Raising the bar at BVE

Peter Savage 2

Author: Peter Savage 2

Published: 01 April 2016

Azule's Peter Savage managed to drag himself away from his countless BVE meetings (and the show bar) for long enough to discover that ˜easy-to-use' was the tipple of choice at this year's show.

Trade shows are funny things. When you arrange a lot of meetings, it is quite easy to spend an entire week at an exhibition and not see any kit or attend any seminars. Generally this is fine as you benefit from talking to a lot of people in a short space of time. But that doesn't necessarily broaden your mind. So at BVE this year I made a concerted effort to see some of the things on show.

Now, you may be thinking €˜see some of the things on show' is just a euphemism for 'wandering the hall and then heading to the bar'. But you'd be wrong. I did visit the bar, granted, but I saw some pretty interesting stuff too: and 'easy-to-use' was very much the order of the day. These are my five highlights.

Another easy-to-use camera from Sony

There were lots of interesting cameras on show from the Panasonic LT (a cut-down version of the Pansonic 35 for documentary filmmakers) to a 4k broadcast camera from CIS (the VCC-4K1) that was so new it's not even listed on the company's website. The stand out shooter for me, however, was from Sony. The PXW-Z150 is an XDCam camcorder that is lightweight and simple to use, as you might expect, but also includes wireless functions and 4k (3840x2160) up to 30P. It also does fives times slo-mo in HD at up to 120 frames per second. With live streaming capabilities and FTP wireless connection with built-in Wi-Fi, it looks ideal for corporate production or fast turnaround factual.

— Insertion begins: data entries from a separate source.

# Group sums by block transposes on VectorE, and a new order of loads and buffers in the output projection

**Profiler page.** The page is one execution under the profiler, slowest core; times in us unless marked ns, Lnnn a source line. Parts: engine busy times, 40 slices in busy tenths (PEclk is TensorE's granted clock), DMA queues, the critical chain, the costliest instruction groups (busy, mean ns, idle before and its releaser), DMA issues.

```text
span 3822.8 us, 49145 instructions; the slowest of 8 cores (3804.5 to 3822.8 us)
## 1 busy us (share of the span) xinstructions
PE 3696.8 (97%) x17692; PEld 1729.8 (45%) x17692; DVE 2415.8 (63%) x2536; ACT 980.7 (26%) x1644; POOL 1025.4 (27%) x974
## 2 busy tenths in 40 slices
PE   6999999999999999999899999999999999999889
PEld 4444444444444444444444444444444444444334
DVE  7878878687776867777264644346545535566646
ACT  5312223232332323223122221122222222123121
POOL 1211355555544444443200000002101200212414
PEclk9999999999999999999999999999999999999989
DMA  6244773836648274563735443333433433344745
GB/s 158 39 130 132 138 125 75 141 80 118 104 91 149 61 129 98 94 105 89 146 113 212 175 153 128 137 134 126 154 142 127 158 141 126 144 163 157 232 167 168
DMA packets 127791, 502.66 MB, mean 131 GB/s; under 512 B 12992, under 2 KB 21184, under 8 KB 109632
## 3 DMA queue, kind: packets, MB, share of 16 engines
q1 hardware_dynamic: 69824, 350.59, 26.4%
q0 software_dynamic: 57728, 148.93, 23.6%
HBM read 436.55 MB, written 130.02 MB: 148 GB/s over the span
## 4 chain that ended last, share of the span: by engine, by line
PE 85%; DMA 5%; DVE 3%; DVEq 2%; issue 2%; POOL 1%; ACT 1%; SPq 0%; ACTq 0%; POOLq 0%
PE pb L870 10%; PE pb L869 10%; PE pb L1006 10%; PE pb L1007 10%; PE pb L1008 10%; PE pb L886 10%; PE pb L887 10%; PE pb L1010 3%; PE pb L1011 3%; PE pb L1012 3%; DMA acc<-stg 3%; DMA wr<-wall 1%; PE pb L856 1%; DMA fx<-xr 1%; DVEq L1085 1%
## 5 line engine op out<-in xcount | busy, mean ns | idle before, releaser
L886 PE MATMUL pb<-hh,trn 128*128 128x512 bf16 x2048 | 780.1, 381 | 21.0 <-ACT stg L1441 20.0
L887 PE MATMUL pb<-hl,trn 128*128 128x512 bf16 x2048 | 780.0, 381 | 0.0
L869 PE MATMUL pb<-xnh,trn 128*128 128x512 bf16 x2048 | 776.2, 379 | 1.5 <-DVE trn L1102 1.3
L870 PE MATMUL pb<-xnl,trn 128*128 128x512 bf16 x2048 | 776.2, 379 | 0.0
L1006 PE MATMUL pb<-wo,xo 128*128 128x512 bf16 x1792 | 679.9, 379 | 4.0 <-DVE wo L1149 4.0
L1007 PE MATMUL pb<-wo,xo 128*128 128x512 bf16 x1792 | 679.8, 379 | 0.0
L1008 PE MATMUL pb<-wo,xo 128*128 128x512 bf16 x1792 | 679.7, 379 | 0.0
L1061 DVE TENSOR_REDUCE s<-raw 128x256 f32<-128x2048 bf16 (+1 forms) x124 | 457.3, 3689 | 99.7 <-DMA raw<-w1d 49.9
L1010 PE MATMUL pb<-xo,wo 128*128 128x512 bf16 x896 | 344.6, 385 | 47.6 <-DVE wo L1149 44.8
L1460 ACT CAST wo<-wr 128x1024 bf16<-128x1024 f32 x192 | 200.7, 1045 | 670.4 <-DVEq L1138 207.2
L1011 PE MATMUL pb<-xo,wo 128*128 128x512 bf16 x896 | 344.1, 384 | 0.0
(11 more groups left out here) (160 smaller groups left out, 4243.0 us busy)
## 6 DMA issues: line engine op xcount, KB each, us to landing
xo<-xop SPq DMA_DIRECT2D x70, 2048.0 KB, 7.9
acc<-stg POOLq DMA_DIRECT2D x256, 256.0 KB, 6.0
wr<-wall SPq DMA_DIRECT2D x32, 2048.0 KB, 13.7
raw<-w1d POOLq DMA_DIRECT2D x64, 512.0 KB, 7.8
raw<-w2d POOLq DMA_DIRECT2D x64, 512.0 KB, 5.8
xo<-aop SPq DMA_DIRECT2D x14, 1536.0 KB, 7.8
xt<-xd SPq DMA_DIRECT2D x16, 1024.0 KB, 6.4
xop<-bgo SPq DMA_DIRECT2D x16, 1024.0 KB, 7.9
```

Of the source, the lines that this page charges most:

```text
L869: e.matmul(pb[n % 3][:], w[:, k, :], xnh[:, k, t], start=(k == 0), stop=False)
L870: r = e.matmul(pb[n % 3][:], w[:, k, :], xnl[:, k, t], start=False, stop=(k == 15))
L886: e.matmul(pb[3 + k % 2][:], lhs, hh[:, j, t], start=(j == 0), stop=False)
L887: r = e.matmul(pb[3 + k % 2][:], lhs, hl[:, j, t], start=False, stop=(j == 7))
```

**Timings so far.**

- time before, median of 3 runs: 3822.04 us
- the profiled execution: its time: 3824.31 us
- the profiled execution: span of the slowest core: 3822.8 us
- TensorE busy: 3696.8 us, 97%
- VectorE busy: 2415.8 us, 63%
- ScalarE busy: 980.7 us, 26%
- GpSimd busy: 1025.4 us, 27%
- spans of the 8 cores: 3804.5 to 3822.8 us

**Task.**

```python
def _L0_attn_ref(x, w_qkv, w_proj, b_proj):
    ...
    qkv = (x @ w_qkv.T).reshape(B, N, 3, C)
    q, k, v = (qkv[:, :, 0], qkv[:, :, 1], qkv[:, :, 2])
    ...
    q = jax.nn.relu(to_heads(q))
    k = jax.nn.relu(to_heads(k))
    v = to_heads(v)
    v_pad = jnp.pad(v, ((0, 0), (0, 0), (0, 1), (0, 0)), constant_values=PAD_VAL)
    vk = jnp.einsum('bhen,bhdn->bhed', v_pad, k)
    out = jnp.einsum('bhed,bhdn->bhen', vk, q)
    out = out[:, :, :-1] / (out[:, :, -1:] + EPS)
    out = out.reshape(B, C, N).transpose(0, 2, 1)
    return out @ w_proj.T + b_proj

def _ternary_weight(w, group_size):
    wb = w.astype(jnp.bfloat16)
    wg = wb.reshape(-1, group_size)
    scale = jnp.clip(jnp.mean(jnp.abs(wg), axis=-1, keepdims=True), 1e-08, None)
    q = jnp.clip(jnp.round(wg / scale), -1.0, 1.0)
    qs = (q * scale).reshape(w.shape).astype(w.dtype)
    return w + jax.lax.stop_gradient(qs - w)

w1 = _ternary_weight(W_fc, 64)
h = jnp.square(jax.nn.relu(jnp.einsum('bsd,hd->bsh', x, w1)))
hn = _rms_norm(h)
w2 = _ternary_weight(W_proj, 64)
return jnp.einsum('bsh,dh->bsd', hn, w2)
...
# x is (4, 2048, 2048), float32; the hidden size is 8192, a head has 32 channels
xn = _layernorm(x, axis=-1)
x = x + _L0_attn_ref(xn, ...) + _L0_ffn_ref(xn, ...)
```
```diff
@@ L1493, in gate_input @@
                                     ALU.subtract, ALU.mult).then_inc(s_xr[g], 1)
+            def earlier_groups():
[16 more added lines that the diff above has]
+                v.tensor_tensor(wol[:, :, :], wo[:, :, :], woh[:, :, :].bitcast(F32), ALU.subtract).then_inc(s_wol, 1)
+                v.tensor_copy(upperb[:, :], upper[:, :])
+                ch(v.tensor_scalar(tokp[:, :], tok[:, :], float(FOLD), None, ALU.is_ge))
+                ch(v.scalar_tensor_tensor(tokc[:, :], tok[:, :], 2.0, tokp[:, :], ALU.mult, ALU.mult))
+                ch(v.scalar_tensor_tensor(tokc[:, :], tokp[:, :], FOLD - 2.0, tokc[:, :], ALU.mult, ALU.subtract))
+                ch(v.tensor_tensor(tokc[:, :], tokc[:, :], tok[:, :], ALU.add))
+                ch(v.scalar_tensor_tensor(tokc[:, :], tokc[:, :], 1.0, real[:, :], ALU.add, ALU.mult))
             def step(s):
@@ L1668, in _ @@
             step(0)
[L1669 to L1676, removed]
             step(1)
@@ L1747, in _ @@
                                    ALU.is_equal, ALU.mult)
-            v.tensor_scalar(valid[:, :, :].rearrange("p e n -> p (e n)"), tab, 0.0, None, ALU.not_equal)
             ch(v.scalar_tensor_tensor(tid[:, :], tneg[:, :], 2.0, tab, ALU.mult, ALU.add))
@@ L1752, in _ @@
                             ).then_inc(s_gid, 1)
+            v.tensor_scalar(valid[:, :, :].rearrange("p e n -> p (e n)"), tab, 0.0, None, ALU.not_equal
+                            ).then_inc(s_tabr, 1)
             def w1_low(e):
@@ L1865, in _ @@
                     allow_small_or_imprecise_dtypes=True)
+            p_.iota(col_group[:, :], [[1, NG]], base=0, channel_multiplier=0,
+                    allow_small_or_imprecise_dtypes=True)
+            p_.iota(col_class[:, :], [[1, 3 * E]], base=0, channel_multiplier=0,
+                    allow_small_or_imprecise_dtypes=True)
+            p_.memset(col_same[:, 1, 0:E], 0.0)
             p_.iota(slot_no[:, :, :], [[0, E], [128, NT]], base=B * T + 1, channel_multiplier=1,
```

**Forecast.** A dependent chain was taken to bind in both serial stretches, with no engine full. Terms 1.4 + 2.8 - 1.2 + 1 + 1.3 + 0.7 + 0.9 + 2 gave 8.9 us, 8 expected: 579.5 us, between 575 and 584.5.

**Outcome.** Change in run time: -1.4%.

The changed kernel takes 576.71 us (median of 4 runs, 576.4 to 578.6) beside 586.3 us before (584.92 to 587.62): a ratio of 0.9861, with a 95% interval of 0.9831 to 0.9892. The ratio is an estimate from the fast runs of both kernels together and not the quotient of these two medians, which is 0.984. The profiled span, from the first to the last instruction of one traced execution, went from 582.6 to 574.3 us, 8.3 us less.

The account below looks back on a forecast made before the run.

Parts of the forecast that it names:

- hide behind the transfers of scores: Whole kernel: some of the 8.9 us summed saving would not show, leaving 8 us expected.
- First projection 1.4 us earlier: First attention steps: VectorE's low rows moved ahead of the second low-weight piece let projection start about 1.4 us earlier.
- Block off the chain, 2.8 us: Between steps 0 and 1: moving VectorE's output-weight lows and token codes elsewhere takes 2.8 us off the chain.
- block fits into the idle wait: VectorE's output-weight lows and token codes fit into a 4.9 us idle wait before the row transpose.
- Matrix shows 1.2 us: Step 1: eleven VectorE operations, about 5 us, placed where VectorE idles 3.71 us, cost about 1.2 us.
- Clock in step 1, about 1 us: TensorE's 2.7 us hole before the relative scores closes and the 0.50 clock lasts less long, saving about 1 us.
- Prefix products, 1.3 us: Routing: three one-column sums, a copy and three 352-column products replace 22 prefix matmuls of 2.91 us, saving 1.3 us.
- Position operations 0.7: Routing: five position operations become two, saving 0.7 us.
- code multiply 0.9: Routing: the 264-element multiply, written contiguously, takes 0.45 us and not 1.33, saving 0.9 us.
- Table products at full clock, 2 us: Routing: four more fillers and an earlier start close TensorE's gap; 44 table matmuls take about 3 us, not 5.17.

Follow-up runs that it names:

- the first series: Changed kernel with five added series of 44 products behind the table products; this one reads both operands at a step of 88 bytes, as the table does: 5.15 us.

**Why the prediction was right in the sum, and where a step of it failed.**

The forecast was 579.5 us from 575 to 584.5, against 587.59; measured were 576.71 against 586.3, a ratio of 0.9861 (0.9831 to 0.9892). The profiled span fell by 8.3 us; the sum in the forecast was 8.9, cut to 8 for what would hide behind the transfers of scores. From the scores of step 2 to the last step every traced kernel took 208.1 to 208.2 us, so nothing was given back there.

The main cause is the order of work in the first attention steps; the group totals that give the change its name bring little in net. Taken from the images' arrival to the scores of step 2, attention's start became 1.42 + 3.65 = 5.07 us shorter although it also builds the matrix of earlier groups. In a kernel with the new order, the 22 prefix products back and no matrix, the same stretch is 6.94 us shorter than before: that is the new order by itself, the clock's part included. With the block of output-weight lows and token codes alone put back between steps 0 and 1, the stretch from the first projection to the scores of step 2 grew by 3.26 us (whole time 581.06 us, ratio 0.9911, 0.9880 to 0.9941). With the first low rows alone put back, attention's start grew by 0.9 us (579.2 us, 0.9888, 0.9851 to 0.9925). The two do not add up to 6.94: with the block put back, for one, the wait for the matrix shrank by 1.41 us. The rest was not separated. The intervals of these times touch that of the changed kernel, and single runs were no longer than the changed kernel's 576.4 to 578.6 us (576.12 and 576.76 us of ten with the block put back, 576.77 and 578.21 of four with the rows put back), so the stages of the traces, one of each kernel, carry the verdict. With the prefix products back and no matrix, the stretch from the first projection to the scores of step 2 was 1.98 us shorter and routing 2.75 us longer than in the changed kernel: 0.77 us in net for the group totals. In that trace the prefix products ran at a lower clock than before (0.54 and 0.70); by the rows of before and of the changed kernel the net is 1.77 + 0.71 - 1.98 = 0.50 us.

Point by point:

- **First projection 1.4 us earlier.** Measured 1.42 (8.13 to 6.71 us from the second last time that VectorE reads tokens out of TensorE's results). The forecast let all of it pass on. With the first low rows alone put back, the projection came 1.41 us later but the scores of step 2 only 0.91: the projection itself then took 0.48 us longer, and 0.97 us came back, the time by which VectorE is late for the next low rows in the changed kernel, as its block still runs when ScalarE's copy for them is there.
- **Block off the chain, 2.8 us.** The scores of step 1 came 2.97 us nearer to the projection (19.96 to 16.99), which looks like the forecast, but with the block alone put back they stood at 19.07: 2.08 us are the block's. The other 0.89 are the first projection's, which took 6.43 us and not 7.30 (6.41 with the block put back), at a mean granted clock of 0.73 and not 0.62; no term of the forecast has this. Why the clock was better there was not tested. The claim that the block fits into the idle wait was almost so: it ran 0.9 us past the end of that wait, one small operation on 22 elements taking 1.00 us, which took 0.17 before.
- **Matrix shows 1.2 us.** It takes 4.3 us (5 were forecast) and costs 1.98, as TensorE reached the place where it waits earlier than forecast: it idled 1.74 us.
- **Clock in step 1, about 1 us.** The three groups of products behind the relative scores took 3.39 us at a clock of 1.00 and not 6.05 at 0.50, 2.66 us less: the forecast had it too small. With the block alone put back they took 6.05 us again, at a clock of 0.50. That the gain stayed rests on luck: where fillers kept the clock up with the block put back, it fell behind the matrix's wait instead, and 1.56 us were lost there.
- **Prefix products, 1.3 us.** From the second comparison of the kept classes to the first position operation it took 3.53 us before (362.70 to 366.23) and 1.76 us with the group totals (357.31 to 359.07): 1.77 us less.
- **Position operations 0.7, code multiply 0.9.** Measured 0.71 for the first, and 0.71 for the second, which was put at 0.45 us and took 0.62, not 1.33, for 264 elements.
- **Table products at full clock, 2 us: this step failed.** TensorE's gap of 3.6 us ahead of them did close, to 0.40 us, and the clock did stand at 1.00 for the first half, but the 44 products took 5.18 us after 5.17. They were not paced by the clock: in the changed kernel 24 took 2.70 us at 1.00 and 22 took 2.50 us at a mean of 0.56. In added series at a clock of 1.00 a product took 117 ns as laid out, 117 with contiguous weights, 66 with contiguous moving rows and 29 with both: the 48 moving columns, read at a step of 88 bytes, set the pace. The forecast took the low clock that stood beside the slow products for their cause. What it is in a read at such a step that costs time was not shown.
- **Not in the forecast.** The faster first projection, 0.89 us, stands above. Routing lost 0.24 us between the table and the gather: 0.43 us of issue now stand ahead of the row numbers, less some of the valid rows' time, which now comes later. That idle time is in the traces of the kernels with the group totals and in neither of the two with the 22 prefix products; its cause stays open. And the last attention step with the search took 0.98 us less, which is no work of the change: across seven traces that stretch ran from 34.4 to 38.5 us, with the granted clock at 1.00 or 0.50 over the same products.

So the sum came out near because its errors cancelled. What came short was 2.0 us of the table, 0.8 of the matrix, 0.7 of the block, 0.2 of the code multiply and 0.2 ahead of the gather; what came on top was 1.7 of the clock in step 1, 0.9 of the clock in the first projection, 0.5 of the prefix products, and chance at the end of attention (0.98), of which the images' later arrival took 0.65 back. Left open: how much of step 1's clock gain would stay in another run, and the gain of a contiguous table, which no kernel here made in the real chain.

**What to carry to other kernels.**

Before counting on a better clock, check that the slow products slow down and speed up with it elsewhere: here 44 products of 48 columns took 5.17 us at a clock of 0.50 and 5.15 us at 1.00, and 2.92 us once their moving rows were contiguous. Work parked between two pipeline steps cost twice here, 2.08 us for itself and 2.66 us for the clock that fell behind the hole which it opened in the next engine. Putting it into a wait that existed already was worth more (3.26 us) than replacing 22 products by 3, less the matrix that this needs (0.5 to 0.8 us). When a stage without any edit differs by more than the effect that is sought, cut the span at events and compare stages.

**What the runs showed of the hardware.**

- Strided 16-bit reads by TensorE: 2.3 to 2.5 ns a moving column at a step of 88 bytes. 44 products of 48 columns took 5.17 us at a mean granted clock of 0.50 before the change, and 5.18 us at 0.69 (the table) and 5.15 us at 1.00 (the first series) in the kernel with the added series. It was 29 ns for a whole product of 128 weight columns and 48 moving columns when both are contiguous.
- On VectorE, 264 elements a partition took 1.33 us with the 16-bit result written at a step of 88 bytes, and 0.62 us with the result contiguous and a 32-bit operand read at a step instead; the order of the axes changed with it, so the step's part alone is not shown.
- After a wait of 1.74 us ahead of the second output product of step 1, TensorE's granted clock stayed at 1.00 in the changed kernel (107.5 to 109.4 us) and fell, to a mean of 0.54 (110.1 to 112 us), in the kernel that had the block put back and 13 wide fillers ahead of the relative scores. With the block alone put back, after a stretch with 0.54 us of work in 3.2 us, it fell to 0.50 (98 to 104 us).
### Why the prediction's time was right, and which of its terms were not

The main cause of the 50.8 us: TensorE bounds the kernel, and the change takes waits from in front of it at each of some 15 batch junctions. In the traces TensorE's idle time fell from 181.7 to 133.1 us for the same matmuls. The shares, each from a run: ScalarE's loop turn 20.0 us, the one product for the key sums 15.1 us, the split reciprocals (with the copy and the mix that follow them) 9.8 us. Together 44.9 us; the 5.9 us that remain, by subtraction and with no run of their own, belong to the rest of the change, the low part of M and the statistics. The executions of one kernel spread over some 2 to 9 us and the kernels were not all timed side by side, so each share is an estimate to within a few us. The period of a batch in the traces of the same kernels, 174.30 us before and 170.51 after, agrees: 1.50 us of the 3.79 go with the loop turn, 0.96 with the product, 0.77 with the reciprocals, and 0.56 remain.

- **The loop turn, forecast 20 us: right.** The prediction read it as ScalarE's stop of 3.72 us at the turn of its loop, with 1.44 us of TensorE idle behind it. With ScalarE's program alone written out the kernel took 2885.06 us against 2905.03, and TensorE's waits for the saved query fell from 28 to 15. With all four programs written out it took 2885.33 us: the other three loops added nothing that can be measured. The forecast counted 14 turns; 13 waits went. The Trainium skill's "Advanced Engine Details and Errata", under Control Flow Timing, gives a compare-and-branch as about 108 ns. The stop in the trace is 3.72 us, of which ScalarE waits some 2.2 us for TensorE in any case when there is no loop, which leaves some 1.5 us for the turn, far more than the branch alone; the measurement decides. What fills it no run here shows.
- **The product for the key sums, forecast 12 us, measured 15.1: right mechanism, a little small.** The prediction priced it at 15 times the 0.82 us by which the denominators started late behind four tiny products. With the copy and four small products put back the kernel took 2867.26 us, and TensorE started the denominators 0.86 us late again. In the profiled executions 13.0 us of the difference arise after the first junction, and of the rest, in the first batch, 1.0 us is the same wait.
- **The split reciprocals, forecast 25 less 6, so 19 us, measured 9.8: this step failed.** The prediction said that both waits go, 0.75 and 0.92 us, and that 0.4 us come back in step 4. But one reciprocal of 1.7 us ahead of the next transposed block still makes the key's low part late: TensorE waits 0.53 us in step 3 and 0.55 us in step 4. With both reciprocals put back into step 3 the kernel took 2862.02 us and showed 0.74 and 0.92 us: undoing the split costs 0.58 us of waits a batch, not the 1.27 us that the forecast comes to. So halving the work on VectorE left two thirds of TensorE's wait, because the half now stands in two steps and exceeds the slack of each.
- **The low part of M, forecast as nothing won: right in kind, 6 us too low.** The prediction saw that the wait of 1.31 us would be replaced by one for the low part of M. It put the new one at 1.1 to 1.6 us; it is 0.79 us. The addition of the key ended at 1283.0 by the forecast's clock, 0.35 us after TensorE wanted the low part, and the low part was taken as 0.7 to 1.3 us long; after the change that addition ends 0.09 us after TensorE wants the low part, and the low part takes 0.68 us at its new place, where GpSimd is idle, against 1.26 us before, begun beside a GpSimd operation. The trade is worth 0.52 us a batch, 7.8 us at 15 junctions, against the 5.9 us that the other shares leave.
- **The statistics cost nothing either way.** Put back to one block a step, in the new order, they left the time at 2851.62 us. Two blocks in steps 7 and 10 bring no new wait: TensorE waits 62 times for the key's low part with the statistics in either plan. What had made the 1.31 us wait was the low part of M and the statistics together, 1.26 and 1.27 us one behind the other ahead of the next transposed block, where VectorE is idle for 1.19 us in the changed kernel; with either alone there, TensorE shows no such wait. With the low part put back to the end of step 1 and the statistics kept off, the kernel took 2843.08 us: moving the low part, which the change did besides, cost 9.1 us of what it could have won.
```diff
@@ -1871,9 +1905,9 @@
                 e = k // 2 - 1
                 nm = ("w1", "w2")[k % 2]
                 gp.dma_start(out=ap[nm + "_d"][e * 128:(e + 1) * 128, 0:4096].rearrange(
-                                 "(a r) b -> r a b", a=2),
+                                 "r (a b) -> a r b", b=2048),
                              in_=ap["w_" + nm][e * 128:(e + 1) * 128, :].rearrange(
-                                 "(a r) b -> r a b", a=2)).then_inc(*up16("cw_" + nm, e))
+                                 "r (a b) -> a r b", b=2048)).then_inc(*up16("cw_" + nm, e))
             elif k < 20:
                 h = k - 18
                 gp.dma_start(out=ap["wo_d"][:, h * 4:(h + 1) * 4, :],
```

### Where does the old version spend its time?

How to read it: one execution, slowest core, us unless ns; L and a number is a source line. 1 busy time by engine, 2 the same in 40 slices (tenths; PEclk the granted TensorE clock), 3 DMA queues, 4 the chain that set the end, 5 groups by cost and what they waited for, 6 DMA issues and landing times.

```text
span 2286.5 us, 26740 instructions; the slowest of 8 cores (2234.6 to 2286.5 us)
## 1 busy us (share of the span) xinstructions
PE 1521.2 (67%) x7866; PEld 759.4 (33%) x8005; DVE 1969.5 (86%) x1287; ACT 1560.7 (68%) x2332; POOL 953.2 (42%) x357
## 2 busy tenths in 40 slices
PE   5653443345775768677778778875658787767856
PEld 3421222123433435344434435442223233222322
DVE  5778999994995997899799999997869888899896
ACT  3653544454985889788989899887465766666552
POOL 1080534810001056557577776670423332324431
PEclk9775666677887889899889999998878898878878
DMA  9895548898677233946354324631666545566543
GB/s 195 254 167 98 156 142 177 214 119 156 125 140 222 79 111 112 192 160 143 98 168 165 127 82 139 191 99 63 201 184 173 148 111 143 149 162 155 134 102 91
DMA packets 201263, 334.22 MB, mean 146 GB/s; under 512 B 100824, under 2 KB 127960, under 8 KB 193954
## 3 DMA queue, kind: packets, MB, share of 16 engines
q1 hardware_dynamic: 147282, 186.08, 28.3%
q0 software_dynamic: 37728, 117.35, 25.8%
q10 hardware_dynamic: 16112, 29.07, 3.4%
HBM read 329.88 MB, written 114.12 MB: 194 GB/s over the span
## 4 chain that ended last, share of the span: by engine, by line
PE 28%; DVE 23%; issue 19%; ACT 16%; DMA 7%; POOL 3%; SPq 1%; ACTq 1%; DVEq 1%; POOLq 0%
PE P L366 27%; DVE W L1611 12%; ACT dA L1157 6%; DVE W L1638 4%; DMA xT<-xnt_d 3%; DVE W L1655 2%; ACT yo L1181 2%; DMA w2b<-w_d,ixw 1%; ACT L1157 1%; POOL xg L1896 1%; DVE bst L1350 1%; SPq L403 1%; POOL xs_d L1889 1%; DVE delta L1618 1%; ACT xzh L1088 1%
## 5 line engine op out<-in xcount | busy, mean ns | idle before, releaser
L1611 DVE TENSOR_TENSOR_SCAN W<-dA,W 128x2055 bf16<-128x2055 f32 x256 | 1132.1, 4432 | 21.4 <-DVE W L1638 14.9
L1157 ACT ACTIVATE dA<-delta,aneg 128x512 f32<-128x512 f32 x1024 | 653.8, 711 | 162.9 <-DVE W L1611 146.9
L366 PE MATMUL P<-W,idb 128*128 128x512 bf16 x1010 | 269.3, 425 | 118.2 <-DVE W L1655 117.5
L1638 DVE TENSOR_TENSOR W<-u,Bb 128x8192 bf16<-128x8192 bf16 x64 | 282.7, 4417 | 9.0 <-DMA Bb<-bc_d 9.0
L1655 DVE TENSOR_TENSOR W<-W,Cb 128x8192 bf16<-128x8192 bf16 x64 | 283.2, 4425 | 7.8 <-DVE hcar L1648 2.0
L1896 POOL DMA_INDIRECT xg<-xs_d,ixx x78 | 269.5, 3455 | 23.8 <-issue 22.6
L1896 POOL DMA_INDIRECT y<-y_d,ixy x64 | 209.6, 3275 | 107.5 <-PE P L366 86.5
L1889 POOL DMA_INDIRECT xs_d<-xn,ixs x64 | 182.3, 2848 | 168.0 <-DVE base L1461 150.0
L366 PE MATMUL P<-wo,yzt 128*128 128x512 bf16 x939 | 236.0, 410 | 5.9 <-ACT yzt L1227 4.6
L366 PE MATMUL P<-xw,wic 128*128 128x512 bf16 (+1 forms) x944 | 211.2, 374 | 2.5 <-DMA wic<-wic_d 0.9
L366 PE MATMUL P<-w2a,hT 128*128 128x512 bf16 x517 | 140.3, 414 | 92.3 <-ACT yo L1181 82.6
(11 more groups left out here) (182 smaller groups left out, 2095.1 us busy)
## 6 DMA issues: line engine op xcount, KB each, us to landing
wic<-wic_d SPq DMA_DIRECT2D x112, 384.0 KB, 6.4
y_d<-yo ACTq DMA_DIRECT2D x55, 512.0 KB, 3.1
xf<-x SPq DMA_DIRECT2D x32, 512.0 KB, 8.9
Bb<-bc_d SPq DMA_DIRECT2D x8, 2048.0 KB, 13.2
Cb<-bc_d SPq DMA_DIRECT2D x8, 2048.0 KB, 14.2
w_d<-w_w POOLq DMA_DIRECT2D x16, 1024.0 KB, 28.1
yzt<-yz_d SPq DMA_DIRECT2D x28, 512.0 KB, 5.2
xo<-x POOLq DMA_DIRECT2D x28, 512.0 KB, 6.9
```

A fully programmable dolly from Technocrane

I'm no expect but even I could work the very impressive TechnoDolly, a programmable, repeatable telescoping camera crane, based on the Techno 15, that was on show via Technocrane. To programme it you simply sample the first and last frames, and then a couple of frames in between. Once you have adjusted the focus and zoom you press the play button. And, um, that's it. A computer not only fills in the gaps for you it stores all your moves and can repeat them ad infinitum. I couldn't believe how simple it was. And simple is good in my book.

Real leaps forward in lighting technology

An improvement in LED technology has completely changed the way the TV industry lights a shot. Fluorescents are still used but tungsten is rarely seen these days as the advantages of LED far outweigh any lingering cost issues. At BVE I saw a couple of very interesting innovations.

Sumolight's Sumospace is a hexagon-shaped bi-colour fixture with a 6k output and the reduced power consumption of an LED that renders really strong, vibrant colour. Designed for studios, it is light and collapsible and folds away into a tiny bag. This is not your standard studio light I can assure you. At the same time the Mole-Richardson Company has its 900W SeniorLED Fresnel and the 100W Vari-MoleLED. The former has a 5K equivalent output in a single source LED while the variable colour Vari-Mole is a full colour spectrum LED in a portable, all-in-one kit-style fixture. Again, it is designed for ease-of-use.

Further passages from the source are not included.